Records drawn from a dataset:
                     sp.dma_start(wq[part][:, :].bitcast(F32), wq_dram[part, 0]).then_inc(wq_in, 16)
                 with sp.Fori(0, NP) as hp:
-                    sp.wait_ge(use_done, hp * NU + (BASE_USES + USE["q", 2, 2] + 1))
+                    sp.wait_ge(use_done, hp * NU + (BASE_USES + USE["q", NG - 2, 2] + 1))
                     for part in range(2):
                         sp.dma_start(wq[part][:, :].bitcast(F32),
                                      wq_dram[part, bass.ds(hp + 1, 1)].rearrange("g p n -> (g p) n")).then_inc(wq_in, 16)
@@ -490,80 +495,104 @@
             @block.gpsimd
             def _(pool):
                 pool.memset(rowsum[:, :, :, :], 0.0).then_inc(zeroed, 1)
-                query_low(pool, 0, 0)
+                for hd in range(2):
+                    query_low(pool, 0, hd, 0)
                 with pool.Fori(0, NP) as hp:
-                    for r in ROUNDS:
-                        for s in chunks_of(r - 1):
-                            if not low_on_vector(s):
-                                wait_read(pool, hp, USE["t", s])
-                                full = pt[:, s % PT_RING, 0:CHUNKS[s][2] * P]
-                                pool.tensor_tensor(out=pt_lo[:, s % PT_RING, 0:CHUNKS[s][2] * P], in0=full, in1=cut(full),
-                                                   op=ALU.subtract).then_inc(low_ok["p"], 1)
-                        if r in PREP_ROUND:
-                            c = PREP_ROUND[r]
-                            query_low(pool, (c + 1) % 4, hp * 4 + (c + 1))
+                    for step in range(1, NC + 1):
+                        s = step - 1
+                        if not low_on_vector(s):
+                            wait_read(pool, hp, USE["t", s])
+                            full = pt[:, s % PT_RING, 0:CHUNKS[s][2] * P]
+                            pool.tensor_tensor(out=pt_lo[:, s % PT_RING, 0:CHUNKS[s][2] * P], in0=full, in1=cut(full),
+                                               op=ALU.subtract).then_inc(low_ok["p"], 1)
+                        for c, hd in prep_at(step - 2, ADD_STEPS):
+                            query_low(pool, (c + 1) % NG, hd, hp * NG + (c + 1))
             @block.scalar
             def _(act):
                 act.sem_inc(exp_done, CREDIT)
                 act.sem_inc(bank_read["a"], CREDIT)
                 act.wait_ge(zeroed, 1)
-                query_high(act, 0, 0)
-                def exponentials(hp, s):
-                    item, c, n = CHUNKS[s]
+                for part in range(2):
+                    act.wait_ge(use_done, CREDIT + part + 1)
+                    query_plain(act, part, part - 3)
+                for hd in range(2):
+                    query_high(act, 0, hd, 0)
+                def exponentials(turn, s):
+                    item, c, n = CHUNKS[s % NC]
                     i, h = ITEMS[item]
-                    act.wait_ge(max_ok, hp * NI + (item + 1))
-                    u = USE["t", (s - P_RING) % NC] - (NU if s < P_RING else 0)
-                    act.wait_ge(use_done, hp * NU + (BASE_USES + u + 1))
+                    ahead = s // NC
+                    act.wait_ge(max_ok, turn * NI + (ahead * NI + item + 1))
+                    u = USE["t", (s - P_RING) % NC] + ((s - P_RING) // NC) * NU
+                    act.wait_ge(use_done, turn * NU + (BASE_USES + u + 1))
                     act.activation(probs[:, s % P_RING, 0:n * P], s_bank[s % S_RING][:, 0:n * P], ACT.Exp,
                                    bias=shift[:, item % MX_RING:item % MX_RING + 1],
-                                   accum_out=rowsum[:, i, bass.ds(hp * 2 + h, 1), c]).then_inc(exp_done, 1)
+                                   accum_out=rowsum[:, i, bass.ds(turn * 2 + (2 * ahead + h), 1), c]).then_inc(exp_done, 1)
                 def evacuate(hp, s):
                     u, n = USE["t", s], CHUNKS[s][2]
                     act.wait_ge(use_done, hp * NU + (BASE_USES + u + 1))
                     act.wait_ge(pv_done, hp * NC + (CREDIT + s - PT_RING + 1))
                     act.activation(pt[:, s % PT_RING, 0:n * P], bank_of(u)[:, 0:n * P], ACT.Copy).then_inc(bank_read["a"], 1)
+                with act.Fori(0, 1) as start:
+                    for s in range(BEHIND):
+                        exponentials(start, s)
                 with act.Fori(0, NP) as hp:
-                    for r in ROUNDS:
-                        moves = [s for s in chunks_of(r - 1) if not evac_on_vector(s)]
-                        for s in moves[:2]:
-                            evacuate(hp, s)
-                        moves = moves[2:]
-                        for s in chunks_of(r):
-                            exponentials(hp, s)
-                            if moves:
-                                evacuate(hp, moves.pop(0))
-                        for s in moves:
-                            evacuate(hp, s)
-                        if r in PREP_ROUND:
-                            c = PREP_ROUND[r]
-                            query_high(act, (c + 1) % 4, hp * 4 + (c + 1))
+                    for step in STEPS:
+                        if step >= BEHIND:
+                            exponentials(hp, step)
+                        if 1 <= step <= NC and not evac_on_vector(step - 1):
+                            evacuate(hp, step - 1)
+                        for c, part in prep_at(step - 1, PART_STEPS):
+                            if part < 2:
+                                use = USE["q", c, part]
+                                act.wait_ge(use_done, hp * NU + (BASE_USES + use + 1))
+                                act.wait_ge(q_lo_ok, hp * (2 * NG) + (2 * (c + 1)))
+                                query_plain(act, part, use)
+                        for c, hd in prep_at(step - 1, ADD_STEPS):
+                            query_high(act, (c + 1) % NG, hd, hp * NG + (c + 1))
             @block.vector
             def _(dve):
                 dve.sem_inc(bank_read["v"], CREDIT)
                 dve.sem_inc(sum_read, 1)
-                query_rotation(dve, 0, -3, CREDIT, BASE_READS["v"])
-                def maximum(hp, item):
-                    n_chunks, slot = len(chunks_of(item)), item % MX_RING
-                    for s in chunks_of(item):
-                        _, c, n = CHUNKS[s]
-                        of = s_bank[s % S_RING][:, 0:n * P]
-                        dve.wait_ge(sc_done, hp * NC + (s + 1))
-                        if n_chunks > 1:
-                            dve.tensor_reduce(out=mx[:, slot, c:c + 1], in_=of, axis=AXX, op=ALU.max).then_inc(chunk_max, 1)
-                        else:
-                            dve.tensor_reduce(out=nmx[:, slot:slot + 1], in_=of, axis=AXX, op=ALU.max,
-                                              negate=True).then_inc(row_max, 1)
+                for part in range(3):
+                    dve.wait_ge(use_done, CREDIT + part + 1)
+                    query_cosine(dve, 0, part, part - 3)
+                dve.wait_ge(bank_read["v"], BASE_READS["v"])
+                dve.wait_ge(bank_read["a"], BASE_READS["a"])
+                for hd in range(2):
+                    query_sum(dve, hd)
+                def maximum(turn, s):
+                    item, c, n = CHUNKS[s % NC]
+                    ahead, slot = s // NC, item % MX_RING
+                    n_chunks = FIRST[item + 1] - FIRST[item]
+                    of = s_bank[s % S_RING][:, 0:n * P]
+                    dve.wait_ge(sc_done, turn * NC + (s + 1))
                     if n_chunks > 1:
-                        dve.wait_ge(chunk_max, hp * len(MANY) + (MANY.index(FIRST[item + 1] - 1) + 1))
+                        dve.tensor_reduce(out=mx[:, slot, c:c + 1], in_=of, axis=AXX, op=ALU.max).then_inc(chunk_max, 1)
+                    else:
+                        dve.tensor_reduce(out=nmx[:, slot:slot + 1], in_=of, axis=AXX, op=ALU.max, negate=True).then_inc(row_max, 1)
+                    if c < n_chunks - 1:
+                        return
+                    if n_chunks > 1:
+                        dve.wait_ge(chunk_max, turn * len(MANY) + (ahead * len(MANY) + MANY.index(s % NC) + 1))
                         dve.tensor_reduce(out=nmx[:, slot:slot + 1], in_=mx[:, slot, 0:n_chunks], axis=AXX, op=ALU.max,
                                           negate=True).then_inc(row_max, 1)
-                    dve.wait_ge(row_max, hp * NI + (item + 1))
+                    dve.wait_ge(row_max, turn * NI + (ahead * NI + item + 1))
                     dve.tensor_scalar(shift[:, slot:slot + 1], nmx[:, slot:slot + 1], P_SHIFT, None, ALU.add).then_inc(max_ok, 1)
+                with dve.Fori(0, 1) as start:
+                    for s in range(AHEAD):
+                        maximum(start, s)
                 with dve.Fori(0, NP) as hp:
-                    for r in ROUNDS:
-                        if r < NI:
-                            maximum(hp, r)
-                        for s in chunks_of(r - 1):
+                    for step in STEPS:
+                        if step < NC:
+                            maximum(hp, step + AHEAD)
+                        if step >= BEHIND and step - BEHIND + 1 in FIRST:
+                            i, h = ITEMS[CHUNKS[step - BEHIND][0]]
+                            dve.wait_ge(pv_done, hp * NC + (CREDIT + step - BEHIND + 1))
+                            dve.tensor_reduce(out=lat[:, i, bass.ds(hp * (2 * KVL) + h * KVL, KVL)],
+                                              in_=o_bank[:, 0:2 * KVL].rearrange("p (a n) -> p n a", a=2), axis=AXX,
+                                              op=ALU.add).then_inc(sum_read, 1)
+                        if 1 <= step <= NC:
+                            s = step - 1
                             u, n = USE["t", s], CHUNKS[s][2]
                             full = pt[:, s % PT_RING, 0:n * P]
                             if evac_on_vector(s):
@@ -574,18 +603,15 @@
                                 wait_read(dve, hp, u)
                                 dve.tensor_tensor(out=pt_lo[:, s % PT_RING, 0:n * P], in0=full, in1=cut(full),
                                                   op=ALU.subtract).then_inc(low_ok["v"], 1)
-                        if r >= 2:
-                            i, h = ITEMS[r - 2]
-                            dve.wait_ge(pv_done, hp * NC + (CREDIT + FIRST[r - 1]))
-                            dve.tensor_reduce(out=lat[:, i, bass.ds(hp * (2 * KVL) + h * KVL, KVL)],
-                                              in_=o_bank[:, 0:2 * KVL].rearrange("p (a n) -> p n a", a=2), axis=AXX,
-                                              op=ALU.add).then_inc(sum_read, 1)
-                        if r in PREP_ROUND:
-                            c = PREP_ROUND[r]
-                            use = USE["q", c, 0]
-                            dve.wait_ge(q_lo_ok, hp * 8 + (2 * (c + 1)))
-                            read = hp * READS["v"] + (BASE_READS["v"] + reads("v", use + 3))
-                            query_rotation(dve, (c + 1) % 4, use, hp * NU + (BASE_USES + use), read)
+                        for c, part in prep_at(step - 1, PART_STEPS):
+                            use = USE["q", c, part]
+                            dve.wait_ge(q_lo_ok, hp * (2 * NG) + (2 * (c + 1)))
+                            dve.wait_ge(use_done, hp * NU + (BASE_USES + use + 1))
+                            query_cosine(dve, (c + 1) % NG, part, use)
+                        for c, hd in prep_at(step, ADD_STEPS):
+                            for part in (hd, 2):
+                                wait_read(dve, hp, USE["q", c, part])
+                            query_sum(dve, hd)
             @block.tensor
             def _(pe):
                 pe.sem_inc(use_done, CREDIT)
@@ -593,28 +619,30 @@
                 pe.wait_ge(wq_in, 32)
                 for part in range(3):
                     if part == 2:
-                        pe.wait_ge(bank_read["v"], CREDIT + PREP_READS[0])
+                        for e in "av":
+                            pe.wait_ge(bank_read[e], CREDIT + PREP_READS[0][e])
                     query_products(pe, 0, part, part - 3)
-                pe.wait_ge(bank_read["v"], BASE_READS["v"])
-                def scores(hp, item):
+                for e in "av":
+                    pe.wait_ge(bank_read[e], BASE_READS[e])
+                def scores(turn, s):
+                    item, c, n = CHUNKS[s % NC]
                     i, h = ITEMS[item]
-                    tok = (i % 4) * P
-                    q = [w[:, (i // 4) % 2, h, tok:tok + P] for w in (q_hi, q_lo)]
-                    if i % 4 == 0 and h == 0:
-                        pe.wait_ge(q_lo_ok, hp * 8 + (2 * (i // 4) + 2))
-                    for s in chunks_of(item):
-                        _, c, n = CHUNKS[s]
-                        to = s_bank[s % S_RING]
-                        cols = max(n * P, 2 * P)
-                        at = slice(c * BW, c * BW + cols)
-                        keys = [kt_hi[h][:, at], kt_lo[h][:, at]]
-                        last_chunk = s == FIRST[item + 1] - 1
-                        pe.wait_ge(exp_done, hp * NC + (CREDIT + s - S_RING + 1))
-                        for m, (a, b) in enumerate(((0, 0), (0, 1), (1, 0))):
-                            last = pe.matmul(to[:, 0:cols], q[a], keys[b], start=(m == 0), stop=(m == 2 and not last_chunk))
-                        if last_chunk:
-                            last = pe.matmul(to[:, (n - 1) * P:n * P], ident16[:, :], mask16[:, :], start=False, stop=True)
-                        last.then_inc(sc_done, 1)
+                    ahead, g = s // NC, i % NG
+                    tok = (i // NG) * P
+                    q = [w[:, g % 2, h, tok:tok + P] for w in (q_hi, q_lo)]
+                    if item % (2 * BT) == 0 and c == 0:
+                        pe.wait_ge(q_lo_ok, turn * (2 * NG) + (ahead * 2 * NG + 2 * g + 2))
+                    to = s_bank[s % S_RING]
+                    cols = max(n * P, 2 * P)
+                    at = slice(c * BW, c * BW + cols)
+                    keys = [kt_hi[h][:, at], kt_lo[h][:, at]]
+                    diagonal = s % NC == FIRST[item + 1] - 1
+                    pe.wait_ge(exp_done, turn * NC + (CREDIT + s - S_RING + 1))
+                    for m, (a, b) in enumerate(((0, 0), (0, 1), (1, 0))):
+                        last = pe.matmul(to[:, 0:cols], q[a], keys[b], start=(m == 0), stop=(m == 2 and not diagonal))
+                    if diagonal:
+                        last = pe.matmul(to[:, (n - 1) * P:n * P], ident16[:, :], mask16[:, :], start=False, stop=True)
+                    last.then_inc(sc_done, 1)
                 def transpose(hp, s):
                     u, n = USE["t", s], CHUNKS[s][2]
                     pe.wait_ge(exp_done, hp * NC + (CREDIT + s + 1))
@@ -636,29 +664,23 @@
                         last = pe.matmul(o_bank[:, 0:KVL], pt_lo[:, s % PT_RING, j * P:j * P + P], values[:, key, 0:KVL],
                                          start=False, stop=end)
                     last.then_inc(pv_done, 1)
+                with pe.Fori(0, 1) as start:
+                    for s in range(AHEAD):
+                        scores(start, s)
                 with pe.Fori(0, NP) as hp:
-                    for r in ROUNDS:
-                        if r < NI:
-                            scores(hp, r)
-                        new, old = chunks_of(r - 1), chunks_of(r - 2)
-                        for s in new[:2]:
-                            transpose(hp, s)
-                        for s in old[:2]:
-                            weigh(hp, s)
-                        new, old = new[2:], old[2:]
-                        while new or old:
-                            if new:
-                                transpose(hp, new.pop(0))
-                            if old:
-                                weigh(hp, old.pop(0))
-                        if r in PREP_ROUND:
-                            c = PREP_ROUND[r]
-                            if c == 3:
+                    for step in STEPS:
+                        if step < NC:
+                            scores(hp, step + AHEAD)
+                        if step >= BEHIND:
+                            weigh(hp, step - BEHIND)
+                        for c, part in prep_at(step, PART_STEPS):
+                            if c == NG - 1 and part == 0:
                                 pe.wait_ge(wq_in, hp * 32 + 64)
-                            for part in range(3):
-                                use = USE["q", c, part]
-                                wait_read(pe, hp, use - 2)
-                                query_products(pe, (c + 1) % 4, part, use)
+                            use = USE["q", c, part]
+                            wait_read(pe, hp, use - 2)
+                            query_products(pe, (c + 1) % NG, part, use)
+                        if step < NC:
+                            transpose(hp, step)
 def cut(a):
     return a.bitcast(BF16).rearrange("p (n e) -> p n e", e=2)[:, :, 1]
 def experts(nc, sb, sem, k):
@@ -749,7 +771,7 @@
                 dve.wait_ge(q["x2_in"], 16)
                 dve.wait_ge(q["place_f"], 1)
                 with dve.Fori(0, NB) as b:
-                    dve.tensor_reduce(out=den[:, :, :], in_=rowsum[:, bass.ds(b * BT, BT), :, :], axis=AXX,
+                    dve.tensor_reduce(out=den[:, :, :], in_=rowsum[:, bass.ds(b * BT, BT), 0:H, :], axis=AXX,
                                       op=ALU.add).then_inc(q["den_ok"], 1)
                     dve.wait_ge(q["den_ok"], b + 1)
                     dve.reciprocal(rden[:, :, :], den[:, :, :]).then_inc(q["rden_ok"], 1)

ABOUT THIS EXERCISE:
Which lines hold the string "block"? Copy all of them from the data above.

THE ANSWER:
             @block.gpsimd
             @block.scalar
             @block.vector
             @block.tensor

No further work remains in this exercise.